**Try it**
The lines of the records that include "OTHERS" should all be copied.

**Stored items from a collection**

*****

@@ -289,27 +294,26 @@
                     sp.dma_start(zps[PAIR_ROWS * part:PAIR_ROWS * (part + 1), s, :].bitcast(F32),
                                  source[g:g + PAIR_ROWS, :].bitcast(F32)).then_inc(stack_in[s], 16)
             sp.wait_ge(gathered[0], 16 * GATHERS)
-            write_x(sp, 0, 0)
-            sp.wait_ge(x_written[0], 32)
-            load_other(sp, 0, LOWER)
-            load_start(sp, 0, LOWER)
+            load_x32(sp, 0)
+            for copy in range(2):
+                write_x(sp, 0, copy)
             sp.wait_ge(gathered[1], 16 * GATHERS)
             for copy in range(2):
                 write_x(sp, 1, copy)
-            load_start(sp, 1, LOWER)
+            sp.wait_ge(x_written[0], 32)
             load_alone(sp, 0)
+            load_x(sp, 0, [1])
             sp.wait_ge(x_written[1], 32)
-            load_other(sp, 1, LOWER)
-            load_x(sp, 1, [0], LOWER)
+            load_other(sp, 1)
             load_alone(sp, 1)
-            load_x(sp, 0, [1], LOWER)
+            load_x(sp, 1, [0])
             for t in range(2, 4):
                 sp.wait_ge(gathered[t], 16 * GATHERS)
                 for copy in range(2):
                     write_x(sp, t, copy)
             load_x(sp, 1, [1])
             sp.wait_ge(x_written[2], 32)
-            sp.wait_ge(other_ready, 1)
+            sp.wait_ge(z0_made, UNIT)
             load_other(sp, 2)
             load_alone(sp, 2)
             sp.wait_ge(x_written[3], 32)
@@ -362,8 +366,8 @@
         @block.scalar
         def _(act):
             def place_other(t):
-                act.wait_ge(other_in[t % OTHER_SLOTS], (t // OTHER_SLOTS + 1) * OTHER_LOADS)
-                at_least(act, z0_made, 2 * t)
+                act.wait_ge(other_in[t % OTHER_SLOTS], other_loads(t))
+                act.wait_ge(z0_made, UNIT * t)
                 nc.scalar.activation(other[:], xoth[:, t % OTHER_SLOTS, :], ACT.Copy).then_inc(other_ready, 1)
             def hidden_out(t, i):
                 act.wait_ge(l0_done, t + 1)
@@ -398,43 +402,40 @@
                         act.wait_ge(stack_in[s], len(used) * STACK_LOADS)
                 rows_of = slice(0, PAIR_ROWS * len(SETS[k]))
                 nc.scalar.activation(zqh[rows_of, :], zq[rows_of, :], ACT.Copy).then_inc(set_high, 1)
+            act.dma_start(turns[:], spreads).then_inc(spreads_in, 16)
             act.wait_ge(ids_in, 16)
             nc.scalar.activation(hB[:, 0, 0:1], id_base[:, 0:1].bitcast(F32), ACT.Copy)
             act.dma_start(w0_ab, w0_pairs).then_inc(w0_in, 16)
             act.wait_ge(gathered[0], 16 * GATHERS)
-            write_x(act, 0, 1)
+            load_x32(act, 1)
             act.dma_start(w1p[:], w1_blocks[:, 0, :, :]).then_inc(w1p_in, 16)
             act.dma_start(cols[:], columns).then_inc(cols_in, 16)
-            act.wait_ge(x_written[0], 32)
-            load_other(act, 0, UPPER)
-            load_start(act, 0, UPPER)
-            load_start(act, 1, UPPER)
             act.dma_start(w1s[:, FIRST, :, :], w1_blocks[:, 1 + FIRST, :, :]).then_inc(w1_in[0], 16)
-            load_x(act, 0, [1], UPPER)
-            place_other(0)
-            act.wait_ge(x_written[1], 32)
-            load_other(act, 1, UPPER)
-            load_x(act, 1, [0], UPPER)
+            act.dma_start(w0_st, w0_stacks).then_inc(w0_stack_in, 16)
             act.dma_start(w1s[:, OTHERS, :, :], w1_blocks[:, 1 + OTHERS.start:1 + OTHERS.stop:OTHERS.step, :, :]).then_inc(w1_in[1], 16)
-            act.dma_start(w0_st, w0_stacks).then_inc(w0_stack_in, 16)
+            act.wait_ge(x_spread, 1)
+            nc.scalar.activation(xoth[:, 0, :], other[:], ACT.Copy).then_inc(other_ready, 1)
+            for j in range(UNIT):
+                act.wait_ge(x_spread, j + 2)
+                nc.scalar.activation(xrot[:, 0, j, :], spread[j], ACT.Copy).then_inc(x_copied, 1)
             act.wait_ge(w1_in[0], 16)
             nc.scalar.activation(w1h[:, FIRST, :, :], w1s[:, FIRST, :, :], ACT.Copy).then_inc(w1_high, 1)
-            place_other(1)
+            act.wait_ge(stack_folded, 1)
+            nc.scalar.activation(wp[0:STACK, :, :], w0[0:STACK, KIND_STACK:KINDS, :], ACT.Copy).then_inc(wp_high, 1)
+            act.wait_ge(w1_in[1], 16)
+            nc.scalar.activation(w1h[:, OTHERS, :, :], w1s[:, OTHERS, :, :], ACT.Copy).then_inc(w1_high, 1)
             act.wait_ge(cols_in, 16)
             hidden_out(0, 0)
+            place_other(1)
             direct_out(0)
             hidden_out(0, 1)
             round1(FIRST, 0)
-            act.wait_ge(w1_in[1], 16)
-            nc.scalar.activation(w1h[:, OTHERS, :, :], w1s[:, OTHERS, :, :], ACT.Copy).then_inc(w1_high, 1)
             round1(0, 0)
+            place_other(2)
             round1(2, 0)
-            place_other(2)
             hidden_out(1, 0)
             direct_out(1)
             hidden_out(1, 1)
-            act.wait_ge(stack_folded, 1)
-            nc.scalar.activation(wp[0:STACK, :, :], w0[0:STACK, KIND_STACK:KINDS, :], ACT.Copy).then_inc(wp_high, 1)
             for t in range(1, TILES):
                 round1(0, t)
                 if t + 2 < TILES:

*****

**Solution for this task**
             act.dma_start(w1s[:, OTHERS, :, :], w1_blocks[:, 1 + OTHERS.start:1 + OTHERS.stop:OTHERS.step, :, :]).then_inc(w1_in[1], 16)
+            nc.scalar.activation(w1h[:, OTHERS, :, :], w1s[:, OTHERS, :, :], ACT.Copy).then_inc(w1_high, 1)
-            nc.scalar.activation(w1h[:, OTHERS, :, :], w1s[:, OTHERS, :, :], ACT.Copy).then_inc(w1_high, 1)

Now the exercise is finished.